With a scarcity of programmers for hire, employers in need have turned to "challenge-based" hiring platforms like HackerRankX, which weed out candidates with coding challenges. Now after receiving $9.2M in series B funding, HackerRank thinks it can gamify the hacker-hiring process on a grand scale—becoming a LinkedIn-style hub for programmers in the process.
Is this the future of talent-finding, or just a gimmick?
The idea for a LinkedIn-style network comes from the company’s experience with the HackerRankX enterprise tool. With HackerRankX, companies can create custom programming challenges for their clients, replacing the inefficient first-round phone interview by screening for applicants with the right skills. Evernote’s Coding Challenge, for example, is powered by HackerRank’s tech.
“Companies save anywhere from 70 to 80 recruiting hours with every hire they make,” says HackerRank founder Vivek Ravinsakar. “So if they make 10 hires, that’s like giving back a thousand hours to the company.”
Ravinsakar thinks this isn’t just how companies can reach out to skilled programmers—it’s how companies should be talking to skilled programmers.

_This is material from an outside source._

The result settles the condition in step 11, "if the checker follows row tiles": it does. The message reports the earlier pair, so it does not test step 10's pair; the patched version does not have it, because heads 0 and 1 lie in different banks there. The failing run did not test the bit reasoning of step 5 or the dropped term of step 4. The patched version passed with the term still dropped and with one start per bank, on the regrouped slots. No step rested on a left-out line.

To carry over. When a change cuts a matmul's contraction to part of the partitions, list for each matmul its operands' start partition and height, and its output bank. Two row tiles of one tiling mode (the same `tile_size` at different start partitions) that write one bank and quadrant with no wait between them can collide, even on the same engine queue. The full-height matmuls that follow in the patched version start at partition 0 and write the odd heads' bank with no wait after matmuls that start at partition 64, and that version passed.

“Active programmers don’t move around with resumes. A developer will ask you, ‘What’s your GitHub profile’ or ‘What’s your StackOverflow profile’—and in a year from now, HackerRank will be like that,” Ravinsakar says. “The value of resumes is starting to go down. I feel like it will almost be dead in five to 10 years.”
Where GitHub and StackOverflow represent particular projects and code snippets, HackerRank wants its programmer profiles to display raw coding and problem-solving skills. As HackerRank was already a social platform with programming challenges, they’ve built up a large library of challenges already. And since challenge winners are allowed to propose their own challenges, which HackerRank internally fine-tunes, the library keeps growing. Ravinsakar figures that 70% of HackerRank’s programming challenges are crowdsourced.
“HackerRank is an intersection of programming and recruiting—something that programmers really love, which is solving challenges, and something companies love, because they’re able to objectively measure who’s really good,” Ravinsakar says.
Programmers might be suspicious of such a magic bullet method of mining for programming talent. After all, there are many expertise domains—but HackerRank, a sort of digital coding jam studio with a high-score leaderboard, aims to have challenges for many corners of computer science, from machine learning to artificial intelligence.
Ravinsakar admits that the challenges can rely on niche knowledge and skilled programmers without it can be eliminated.
“The weakness is when you focus too much on a particular piece or particular type—like if you made a challenge really math-intensive or had an obscure theory, like graph theory. Even a really smart programmer can get knocked out,” Ravinsakar says. “We have to figure out a way that is really representative of a good programmer in a company and keep iterating on challenges until we end up with a really good conversion.”
Like every startup, HackerRank itself is an iteration of an idea—in this case, as an advisory service for programmers applying to big tech gigs. But since many of their customers were broke students, HackerRank stumbled for two years until it pivoted over a year ago to focus on HackerRankX. The recruiting tool still isn’t profitable enough to sustain the company. But the programmer profile space is too ripe for Ravinsakar to pass up, and much of that $9.2M of investment will go to growth, aiming to double HackerRank’s 50-person team by the end of the year.
The list of companies using HackerRankX is an endorsement in itself, including Square, Evernote, Palantir, Quora, FireEye, Adobe, and even the VC firm Andreessen Horowitz.